Modern CPUs from Intel, including Raptor Lake and Alder Lake, have been identified susceptible to a novel side-channel attack that might be used to leak critical information from the processors.
The attack, dubbed Indirector by security researchers Luyi Li, Hosein Yavarzadeh, and Dean Tullsen, uses vulnerabilities uncovered in Indirect Branch Predictor (IBP) and the Branch Target Buffer (BTB) to overcome current protections and undermine the security of the CPUs.
"The Indirect Branch Predictor (IBP) is a hardware component in modern CPUs that predicts the target addresses of indirect branches," the researchers said.
"Indirect branches are control flow instructions whose destination address is determined at runtime, making them hard to forecast precisely.

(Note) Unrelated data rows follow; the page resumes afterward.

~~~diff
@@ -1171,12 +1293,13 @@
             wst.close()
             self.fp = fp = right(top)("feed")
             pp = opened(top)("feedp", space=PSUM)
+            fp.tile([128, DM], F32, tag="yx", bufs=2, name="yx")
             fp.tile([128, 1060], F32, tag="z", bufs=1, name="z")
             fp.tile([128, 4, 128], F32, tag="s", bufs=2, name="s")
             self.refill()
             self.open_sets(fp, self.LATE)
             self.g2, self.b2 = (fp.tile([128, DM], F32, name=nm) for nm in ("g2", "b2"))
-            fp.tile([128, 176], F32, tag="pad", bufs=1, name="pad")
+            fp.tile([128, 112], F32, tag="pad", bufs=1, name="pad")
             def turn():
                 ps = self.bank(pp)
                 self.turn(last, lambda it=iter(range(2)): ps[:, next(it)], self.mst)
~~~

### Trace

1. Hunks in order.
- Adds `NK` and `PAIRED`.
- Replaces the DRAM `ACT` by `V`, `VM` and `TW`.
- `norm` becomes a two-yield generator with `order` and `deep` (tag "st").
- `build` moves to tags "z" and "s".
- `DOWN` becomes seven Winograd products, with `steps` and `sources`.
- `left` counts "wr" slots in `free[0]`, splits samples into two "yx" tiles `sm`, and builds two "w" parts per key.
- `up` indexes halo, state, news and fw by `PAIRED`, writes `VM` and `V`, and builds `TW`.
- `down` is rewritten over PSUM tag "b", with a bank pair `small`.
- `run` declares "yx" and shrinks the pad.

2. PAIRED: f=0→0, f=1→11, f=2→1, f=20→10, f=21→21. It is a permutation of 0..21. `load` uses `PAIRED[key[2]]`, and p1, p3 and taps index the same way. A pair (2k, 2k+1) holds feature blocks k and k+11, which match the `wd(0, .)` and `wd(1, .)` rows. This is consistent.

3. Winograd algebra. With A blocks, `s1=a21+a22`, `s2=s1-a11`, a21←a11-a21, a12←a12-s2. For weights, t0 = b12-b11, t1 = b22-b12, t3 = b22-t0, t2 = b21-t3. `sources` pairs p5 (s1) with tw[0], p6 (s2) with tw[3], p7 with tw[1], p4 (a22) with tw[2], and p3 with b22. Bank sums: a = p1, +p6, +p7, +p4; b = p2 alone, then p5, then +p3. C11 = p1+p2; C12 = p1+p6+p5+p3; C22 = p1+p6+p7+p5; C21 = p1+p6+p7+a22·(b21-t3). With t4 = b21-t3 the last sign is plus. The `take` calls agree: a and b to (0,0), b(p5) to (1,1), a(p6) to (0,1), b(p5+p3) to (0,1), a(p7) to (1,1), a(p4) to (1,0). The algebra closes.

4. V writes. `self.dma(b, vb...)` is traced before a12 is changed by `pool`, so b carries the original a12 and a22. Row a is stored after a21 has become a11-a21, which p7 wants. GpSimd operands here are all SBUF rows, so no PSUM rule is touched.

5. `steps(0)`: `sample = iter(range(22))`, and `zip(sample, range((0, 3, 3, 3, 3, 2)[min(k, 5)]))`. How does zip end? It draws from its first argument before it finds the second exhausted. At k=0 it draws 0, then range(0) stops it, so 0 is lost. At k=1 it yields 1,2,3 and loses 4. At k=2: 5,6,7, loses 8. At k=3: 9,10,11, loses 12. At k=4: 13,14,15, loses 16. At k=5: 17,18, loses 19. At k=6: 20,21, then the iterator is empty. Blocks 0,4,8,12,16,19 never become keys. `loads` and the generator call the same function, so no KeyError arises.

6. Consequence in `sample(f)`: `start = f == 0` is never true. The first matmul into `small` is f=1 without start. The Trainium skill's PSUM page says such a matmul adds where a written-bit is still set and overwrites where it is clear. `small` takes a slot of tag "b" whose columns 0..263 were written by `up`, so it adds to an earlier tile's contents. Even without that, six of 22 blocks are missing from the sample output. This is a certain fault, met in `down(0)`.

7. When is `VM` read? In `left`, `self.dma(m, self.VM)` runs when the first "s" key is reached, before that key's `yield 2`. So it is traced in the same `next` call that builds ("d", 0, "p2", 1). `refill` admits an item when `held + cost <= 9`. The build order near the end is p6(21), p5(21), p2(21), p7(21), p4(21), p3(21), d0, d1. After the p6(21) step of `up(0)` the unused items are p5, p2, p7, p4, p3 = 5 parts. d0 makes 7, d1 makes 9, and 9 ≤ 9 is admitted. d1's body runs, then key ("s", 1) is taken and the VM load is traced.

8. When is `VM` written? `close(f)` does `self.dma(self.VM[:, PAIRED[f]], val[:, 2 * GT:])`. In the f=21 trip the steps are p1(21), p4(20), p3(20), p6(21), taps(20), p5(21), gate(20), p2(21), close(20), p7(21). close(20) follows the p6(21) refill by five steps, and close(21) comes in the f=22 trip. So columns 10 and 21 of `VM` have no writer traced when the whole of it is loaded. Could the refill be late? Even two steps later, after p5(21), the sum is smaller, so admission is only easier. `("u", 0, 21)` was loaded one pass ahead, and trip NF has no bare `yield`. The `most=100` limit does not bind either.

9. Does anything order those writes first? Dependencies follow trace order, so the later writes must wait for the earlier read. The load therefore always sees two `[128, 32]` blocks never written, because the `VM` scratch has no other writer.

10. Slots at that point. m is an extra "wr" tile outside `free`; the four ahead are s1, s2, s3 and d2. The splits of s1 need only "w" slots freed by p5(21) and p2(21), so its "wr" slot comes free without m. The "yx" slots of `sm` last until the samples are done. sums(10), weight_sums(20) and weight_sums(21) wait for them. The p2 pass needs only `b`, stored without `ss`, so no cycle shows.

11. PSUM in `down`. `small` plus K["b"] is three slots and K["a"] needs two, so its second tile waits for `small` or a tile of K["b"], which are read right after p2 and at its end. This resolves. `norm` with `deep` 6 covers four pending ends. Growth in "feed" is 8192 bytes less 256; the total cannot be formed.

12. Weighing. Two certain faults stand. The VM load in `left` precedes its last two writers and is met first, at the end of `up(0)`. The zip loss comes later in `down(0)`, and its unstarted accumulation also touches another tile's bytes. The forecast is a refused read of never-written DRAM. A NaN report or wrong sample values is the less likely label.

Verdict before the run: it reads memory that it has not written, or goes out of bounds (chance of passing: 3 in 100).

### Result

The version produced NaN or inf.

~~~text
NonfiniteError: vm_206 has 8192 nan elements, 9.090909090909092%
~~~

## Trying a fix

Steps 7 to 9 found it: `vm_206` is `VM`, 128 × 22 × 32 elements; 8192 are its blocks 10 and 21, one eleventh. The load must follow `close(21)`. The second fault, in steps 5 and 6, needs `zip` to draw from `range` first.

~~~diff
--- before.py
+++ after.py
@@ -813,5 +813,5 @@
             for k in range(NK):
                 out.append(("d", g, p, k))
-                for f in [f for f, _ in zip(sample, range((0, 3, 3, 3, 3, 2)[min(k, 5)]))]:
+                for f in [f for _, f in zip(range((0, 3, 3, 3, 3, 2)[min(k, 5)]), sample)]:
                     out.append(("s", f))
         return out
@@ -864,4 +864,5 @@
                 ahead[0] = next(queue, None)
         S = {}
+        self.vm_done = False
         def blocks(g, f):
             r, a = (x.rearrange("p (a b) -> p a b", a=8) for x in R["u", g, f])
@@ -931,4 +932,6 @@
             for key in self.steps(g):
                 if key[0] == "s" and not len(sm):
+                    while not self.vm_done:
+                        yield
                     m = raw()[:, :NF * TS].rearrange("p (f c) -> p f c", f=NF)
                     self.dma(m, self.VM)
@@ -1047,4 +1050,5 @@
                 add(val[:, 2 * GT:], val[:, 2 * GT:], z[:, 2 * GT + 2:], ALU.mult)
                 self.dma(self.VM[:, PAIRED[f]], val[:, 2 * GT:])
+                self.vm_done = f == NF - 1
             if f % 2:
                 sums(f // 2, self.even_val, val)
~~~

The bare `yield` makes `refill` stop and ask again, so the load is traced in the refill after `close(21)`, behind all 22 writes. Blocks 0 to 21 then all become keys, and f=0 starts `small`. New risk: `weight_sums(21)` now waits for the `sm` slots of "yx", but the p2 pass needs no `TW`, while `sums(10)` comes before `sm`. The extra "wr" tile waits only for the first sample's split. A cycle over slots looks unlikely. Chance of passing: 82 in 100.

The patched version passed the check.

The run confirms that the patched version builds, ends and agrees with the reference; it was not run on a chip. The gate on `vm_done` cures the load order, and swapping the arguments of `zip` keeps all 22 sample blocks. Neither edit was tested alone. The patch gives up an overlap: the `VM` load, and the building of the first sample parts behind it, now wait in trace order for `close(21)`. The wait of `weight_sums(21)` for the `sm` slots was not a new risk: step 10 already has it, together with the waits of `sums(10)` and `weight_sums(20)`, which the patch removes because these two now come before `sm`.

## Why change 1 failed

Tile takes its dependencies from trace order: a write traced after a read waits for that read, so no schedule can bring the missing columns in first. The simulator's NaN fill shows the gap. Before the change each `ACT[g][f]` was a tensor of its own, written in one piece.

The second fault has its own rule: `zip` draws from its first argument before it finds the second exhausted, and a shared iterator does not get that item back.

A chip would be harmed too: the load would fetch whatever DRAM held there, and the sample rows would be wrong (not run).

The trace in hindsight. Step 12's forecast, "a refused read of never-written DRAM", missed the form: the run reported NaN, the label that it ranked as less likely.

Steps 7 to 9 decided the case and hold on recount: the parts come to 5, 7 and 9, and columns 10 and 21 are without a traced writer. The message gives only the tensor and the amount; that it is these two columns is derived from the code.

The IBP employs a mix of global history and branch address to forecast the destination address of indirect branches."
The idea, at its core, is to identify vulnerabilities in IBP to launch precise Branch Target Injection (BTI) attacks – aka Spectre v2 (CVE-2017-5715) – which target a processor's indirect branch predictor to result in unauthorized disclosure of information to an attacker with local user access via a side-channel.
This is performed by way of a special tool called iBranch Locator that's used to find any indirect branch, followed by carrying out precision targeted IBP and BTP injections to execute speculative execution.
Yavarzadeh, one of the lead authors of the paper, told The Hacker News that "while Pathfinder targeted the Conditional Branch Predictor, which predicts whether a branch will be taken or not, this research attacks target predictors," adding "Indirector attacks are much more severe in terms of their potential scenarios."
Indirector reverse engineers IBP and BTB, Yavarzadeh said, which are responsible for predicting the target addresses of branch instructions in modern CPUs, with an aim to create extremely high-resolution branch target injection attacks that can hijack the control flow of a victim program, causing it to jump to arbitrary locations and leak secrets.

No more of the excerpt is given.